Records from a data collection
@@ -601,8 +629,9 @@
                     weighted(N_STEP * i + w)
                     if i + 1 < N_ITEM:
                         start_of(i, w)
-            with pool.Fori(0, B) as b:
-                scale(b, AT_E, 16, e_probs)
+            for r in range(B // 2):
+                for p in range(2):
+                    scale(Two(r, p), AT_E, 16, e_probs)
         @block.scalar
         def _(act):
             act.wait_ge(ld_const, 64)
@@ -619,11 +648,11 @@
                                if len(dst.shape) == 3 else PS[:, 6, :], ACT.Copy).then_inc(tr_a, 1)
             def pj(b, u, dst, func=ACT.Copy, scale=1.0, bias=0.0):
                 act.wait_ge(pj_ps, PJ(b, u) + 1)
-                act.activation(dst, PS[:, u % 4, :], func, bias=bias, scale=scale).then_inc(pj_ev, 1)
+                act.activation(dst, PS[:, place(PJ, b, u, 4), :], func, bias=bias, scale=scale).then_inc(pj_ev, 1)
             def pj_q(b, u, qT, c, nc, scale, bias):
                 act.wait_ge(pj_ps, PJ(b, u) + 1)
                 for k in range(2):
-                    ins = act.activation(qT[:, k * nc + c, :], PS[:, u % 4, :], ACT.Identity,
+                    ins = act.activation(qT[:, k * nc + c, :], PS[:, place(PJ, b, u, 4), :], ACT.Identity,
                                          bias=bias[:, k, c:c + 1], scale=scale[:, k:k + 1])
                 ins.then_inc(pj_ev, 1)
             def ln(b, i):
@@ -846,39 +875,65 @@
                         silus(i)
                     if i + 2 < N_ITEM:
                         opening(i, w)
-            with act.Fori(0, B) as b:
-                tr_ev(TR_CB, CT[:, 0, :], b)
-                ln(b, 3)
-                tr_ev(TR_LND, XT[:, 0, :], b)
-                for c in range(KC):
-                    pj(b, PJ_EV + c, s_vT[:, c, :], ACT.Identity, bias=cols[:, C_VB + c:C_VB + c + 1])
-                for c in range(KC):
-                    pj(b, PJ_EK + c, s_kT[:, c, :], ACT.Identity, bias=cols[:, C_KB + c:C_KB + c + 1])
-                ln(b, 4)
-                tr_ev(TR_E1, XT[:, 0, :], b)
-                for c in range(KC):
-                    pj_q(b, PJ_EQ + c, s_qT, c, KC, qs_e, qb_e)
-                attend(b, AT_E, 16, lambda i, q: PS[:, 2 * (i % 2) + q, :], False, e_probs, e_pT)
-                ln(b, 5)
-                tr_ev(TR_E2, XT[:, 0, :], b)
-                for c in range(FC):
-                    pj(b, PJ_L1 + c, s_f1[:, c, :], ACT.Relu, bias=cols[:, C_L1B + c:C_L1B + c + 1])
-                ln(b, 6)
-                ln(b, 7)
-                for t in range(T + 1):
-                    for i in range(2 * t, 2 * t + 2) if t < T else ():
* * *
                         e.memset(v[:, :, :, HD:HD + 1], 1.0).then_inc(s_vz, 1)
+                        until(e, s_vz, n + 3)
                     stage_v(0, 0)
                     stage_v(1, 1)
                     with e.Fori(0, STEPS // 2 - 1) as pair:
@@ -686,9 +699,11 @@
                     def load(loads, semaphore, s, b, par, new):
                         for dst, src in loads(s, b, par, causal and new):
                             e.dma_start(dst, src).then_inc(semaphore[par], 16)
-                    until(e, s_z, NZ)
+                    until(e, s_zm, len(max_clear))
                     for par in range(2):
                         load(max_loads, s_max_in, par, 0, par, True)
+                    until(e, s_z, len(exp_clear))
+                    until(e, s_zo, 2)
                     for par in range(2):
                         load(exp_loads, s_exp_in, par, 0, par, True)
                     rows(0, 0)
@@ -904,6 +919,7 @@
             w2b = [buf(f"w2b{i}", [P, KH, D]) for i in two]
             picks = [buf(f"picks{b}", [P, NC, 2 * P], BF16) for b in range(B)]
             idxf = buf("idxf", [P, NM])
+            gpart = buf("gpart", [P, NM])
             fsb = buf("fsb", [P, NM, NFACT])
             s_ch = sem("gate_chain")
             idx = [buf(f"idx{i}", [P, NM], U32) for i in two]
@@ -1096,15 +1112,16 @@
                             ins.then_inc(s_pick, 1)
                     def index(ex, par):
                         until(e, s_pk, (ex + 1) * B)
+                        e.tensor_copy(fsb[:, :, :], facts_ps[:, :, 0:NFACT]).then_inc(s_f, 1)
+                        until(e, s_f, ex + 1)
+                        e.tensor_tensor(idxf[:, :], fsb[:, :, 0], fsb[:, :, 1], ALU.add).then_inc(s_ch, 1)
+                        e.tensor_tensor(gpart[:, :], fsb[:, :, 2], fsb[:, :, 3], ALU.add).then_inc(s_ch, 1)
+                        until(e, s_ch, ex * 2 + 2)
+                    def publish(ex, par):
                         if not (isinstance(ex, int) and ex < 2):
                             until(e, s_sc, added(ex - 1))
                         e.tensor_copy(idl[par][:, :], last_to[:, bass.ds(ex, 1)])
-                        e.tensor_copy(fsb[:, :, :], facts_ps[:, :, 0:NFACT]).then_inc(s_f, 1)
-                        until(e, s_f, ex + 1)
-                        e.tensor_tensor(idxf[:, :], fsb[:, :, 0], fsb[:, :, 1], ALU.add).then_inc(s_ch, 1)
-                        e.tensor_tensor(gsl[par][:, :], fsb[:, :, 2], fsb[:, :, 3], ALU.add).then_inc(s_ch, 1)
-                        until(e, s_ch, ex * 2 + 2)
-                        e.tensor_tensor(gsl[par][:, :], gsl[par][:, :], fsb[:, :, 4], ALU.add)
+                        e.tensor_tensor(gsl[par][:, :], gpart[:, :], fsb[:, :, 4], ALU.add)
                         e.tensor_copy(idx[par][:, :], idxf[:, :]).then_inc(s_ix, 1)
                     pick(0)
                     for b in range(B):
---
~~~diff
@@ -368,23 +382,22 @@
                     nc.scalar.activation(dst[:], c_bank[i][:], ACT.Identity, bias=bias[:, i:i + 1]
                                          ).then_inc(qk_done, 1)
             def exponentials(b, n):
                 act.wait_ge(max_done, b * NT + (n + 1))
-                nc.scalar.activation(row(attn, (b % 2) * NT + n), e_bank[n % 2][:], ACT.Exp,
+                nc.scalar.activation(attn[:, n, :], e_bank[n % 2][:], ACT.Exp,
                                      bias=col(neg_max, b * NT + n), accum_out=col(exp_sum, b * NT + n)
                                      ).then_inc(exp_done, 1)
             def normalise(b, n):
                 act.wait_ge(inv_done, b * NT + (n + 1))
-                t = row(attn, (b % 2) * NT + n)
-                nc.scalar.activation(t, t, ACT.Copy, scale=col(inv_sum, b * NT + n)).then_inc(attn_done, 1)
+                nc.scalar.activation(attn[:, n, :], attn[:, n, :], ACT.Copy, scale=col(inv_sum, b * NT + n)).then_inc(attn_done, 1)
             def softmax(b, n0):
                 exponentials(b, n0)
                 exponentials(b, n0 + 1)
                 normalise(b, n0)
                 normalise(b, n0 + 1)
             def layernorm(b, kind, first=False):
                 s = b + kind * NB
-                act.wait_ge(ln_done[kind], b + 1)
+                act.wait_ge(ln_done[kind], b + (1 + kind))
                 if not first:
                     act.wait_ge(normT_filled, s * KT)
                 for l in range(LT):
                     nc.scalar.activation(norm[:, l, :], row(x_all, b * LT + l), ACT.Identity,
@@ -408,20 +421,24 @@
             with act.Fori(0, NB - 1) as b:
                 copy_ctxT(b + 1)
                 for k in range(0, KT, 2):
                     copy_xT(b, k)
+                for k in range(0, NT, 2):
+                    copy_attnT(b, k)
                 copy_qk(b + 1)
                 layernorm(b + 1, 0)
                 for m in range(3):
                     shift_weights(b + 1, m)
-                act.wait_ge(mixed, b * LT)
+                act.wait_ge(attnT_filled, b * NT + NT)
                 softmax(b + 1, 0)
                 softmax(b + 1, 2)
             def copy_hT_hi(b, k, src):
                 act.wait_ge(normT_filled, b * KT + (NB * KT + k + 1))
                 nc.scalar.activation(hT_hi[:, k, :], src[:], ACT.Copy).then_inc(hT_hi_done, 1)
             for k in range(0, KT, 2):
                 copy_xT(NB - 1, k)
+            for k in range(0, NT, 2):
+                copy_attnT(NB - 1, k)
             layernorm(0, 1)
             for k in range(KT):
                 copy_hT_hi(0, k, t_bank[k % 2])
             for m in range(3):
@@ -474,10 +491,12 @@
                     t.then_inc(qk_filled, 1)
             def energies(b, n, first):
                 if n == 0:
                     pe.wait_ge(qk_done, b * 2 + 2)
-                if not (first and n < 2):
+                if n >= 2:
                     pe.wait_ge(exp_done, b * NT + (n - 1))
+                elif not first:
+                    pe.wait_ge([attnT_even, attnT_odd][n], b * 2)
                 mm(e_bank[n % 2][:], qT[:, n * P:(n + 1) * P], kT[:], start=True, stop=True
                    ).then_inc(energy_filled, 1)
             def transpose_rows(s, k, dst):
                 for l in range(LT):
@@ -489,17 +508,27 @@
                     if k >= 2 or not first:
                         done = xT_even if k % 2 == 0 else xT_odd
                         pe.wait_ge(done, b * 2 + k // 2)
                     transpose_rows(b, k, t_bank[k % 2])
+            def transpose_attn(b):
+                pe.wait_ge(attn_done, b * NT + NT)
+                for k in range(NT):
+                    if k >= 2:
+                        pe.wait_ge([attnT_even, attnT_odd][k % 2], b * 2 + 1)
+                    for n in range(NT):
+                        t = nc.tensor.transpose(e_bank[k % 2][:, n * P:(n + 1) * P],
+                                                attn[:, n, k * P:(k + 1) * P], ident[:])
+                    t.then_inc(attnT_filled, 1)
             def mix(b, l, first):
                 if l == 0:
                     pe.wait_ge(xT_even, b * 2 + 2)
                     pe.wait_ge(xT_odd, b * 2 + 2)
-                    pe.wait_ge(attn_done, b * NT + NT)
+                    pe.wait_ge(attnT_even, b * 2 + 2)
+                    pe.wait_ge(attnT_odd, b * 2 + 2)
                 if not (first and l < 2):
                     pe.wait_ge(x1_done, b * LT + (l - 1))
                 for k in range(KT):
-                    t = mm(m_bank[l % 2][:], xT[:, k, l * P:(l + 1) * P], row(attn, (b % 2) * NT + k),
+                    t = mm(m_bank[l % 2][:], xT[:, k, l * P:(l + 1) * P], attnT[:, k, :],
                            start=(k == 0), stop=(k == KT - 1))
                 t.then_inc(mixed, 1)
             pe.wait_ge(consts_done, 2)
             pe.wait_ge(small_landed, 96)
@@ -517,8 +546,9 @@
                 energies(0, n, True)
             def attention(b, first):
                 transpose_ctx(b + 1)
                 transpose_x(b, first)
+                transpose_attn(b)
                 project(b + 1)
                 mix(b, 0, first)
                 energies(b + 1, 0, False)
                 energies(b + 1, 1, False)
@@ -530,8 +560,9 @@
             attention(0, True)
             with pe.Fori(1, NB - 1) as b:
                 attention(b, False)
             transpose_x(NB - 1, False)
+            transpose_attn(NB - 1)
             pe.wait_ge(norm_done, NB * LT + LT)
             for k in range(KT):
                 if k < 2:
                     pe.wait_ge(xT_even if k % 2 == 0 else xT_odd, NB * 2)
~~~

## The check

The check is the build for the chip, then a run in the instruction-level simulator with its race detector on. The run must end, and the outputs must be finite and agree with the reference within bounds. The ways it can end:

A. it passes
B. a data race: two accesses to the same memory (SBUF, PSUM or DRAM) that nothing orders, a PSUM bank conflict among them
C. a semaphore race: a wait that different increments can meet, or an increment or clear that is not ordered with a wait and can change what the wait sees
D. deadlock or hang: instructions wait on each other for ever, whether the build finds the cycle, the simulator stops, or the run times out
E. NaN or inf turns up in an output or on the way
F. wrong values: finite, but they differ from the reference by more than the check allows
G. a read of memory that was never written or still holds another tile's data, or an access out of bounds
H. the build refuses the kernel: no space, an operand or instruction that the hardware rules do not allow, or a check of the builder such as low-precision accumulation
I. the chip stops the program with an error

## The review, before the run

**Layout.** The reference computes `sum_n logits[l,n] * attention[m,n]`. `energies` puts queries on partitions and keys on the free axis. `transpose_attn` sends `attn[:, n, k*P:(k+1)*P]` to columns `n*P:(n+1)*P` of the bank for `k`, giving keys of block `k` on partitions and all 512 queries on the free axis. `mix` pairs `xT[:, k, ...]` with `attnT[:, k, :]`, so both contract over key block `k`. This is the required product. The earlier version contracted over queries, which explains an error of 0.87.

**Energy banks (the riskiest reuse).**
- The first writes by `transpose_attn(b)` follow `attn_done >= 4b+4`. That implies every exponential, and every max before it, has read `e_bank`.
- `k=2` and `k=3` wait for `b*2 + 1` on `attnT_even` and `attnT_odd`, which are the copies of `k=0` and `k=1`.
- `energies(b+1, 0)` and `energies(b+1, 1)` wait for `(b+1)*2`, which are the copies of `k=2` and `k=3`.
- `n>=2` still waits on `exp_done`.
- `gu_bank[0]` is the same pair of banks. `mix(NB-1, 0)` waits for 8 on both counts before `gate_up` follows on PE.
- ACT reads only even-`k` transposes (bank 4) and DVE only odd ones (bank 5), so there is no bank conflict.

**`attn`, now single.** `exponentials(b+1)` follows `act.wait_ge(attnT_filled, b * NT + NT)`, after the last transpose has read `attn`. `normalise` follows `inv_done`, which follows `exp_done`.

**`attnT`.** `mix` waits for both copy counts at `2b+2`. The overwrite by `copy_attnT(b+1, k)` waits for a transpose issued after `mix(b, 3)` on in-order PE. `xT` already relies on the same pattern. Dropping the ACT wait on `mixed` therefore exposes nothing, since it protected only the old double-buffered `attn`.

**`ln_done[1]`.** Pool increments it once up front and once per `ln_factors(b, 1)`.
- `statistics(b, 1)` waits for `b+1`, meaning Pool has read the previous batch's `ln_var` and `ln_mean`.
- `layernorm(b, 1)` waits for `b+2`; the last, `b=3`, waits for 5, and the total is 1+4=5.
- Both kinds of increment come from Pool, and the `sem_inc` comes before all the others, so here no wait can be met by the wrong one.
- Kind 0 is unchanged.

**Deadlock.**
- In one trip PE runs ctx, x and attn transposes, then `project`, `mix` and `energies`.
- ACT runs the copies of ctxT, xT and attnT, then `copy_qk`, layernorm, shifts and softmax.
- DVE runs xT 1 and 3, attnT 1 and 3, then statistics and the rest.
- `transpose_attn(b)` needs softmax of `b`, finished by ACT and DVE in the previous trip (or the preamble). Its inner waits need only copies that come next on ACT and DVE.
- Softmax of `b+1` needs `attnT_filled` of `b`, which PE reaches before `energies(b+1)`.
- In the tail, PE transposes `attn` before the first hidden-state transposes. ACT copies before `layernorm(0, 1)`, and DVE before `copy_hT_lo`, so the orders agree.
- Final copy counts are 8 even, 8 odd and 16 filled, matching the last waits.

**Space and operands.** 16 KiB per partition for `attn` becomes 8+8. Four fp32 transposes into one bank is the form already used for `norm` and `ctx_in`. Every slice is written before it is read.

**What is required**:
In the records, which lines mention the word "block"? Copy those lines.

**Solved problem**:
         @block.scalar
**Layout.** The reference computes `sum_n logits[l,n] * attention[m,n]`. `energies` puts queries on partitions and keys on the free axis. `transpose_attn` sends `attn[:, n, k*P:(k+1)*P]` to columns `n*P:(n+1)*P` of the bank for `k`, giving keys of block `k` on partitions and all 512 queries on the free axis. `mix` pairs `xT[:, k, ...]` with `attnT[:, k, :]`, so both contract over key block `k`. This is the required product. The earlier version contracted over queries, which explains an error of 0.87.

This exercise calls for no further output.